(Beginning of Supplied records)
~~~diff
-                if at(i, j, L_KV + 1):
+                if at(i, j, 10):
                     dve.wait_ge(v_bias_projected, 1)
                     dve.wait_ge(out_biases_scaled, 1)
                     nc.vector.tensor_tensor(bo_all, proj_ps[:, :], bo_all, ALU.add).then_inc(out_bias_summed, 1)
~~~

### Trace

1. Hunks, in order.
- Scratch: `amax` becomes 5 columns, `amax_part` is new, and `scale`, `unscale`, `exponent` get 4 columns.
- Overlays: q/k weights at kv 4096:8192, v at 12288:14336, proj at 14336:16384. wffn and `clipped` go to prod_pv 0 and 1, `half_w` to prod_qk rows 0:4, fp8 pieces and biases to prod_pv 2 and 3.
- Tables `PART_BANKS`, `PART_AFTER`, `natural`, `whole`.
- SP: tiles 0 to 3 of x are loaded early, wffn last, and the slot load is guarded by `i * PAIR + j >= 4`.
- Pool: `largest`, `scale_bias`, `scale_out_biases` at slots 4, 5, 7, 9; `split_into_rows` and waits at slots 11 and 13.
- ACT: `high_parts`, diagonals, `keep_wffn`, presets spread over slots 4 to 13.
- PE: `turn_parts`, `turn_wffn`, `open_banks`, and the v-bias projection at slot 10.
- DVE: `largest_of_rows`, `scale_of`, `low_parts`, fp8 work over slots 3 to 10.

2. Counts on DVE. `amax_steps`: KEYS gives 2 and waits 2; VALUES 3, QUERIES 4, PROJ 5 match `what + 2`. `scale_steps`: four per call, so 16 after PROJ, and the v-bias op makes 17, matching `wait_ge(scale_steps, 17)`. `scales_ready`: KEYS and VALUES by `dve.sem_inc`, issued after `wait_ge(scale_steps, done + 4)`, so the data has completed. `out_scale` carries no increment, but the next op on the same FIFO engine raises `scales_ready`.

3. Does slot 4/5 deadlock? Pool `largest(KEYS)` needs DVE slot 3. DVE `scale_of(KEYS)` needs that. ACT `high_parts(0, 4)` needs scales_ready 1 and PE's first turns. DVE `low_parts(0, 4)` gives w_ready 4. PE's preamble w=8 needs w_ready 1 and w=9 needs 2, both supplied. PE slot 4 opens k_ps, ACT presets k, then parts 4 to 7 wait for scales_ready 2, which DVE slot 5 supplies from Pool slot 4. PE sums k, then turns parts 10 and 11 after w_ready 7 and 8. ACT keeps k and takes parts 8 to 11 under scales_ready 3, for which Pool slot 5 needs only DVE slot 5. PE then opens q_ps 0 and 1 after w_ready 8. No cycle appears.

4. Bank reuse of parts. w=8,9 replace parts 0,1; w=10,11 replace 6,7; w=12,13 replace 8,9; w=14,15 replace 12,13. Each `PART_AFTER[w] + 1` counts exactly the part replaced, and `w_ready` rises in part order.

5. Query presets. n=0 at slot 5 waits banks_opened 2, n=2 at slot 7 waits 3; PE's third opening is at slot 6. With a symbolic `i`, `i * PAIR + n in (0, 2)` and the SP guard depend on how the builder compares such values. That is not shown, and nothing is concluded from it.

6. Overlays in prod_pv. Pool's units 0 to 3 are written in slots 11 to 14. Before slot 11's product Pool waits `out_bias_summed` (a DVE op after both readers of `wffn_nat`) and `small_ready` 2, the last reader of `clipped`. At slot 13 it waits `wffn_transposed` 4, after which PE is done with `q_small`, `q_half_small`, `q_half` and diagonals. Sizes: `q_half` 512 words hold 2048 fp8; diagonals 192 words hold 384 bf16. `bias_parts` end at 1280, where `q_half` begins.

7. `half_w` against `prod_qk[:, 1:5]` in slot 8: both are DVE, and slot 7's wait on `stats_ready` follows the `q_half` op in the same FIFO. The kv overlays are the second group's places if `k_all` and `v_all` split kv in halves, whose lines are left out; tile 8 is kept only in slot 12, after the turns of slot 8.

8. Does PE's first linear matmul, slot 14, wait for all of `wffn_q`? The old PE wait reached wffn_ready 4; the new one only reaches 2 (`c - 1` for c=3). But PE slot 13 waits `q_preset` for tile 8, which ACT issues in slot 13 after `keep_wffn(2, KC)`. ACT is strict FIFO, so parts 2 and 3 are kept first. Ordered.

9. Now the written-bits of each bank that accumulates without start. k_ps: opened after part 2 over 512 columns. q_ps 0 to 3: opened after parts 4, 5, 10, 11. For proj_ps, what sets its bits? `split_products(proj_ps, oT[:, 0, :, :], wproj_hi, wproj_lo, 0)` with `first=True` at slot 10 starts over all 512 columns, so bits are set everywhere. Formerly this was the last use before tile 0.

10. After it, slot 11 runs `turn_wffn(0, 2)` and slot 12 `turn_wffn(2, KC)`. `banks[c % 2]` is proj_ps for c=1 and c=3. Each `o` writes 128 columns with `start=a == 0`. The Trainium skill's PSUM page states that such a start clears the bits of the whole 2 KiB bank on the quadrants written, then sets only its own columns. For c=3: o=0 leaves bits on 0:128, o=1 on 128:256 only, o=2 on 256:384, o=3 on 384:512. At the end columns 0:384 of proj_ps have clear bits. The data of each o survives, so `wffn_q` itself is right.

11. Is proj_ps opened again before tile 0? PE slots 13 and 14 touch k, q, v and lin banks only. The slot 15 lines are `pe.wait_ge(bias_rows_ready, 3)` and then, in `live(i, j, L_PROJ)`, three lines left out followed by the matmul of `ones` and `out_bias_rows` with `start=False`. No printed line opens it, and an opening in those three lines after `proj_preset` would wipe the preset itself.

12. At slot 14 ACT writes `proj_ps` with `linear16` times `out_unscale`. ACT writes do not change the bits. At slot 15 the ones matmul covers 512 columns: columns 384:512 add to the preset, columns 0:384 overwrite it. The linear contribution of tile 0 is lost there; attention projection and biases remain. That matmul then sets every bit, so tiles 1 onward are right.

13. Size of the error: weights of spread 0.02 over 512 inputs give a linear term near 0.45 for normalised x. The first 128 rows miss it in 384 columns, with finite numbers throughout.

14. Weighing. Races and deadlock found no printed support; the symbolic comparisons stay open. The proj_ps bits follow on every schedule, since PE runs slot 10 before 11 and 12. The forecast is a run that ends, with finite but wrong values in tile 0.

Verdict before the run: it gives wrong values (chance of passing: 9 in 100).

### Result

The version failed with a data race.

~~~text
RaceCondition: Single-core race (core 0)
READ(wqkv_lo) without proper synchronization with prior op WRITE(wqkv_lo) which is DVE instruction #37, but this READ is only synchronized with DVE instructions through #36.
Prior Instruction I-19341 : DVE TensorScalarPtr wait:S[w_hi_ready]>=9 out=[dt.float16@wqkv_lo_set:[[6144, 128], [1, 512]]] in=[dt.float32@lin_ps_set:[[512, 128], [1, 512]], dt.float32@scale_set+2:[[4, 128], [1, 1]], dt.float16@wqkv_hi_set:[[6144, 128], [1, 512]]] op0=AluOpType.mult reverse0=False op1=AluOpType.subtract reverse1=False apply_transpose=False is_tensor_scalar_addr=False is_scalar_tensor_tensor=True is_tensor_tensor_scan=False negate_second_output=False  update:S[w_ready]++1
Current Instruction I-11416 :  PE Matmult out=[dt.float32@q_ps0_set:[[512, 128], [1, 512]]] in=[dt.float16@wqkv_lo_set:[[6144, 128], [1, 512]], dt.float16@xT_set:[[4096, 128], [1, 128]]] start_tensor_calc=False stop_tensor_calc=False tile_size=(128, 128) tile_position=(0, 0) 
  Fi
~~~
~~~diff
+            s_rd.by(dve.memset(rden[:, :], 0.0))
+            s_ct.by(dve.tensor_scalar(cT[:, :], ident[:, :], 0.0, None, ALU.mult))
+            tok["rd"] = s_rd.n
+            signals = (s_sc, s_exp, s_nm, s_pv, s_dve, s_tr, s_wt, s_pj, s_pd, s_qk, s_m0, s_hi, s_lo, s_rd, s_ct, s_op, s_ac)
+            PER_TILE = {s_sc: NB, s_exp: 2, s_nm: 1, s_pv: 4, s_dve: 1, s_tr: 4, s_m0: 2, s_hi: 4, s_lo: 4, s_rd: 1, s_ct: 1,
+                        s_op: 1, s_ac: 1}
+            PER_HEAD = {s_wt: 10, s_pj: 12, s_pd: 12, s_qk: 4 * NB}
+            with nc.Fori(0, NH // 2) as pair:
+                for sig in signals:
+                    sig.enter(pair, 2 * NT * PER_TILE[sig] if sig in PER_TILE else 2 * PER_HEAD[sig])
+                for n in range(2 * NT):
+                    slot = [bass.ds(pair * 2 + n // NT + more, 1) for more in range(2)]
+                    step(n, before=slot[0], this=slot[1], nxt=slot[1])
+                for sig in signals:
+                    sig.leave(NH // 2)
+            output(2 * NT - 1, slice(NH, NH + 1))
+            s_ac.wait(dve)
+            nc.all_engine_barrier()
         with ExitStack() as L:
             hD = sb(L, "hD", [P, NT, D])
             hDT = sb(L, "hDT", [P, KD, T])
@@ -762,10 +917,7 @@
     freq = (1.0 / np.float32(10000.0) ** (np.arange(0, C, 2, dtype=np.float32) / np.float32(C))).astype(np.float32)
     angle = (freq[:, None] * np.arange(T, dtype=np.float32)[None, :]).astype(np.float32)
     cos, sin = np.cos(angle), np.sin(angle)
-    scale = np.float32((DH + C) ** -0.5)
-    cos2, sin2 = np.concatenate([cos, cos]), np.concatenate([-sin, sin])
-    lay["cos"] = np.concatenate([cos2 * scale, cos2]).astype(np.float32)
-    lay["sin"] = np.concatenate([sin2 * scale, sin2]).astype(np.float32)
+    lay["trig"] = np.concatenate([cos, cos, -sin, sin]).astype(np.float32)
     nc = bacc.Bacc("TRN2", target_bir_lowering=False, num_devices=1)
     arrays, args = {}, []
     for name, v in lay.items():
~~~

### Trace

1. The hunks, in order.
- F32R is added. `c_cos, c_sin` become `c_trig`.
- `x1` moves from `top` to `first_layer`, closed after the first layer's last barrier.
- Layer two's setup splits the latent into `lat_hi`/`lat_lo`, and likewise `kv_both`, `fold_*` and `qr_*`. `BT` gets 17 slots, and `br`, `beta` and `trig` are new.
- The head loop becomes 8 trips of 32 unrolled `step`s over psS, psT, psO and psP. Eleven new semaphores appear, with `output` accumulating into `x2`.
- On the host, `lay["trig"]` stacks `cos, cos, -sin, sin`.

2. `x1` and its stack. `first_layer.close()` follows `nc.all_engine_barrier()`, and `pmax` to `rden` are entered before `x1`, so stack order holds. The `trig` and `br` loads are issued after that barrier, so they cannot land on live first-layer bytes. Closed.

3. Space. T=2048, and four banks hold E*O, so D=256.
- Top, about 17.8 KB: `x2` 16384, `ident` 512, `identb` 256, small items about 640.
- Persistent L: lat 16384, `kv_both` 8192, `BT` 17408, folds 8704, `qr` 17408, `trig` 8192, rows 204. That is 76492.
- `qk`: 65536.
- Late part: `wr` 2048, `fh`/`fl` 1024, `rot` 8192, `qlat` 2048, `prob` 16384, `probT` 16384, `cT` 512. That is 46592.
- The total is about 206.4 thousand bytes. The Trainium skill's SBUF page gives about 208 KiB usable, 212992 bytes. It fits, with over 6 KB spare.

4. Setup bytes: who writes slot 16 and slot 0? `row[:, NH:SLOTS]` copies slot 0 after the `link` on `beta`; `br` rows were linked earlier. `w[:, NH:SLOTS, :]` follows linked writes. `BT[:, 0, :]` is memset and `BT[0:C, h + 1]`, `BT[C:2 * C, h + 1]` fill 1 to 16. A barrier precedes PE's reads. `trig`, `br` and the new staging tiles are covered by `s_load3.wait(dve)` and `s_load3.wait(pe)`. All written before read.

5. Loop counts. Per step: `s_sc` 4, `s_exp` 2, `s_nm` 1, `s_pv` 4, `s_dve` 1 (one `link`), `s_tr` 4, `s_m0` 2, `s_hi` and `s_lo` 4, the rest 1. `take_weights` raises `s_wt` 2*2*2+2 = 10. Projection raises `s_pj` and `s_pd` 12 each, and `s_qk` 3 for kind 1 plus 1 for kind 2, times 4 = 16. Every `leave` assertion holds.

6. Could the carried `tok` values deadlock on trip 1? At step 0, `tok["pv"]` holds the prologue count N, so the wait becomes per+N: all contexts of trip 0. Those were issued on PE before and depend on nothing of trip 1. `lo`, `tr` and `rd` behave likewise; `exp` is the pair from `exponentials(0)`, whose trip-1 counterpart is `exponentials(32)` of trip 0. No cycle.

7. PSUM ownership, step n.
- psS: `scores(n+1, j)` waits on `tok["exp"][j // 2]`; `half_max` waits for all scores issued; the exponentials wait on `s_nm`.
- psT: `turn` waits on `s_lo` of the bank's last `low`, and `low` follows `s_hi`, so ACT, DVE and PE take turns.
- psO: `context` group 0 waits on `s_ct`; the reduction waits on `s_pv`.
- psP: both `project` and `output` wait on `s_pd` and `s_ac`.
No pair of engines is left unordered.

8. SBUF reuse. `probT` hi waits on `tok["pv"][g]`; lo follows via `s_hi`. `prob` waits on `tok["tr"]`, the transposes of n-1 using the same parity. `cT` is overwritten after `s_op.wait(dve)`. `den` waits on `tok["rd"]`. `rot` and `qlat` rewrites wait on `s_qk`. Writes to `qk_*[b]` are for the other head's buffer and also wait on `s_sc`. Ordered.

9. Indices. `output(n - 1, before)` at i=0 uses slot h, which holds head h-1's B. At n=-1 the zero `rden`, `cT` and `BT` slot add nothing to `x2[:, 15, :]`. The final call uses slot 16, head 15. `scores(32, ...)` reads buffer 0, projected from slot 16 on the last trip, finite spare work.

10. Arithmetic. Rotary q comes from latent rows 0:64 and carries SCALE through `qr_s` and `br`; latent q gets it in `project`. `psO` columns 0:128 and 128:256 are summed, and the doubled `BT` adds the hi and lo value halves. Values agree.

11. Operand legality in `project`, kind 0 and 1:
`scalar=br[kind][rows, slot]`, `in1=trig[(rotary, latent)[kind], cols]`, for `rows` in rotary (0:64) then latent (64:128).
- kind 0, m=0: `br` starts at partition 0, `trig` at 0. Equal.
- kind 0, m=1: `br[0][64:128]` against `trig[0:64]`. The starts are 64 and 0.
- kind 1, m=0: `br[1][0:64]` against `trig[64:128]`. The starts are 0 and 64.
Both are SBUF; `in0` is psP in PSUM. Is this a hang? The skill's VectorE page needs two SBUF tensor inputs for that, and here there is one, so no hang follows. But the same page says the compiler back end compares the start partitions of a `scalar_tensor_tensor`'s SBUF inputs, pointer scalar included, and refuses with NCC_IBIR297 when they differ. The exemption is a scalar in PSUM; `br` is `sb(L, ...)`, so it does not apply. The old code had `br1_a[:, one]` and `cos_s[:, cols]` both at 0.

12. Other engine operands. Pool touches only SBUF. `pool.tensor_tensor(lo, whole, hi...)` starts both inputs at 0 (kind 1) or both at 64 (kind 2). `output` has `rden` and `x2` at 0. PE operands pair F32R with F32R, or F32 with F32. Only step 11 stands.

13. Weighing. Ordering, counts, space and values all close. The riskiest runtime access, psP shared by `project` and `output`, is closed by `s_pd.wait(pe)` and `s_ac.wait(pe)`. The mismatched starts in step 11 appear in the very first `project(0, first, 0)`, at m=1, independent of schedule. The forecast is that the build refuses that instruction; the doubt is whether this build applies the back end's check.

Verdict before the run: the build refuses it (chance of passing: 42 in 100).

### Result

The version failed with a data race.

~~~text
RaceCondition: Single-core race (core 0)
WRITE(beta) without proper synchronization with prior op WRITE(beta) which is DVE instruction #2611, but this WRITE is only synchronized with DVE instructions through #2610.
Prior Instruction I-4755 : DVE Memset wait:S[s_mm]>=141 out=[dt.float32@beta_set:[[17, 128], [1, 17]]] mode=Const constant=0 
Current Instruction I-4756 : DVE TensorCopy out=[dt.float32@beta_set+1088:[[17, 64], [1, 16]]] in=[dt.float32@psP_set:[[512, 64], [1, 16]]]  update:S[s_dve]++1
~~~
(End of Supplied records)
- Required action
Scan the records above for the string "chance", and copy every line where it turns up.

- Reply
Verdict before the run: it gives wrong values (chance of passing: 9 in 100).
Verdict before the run: the build refuses it (chance of passing: 42 in 100).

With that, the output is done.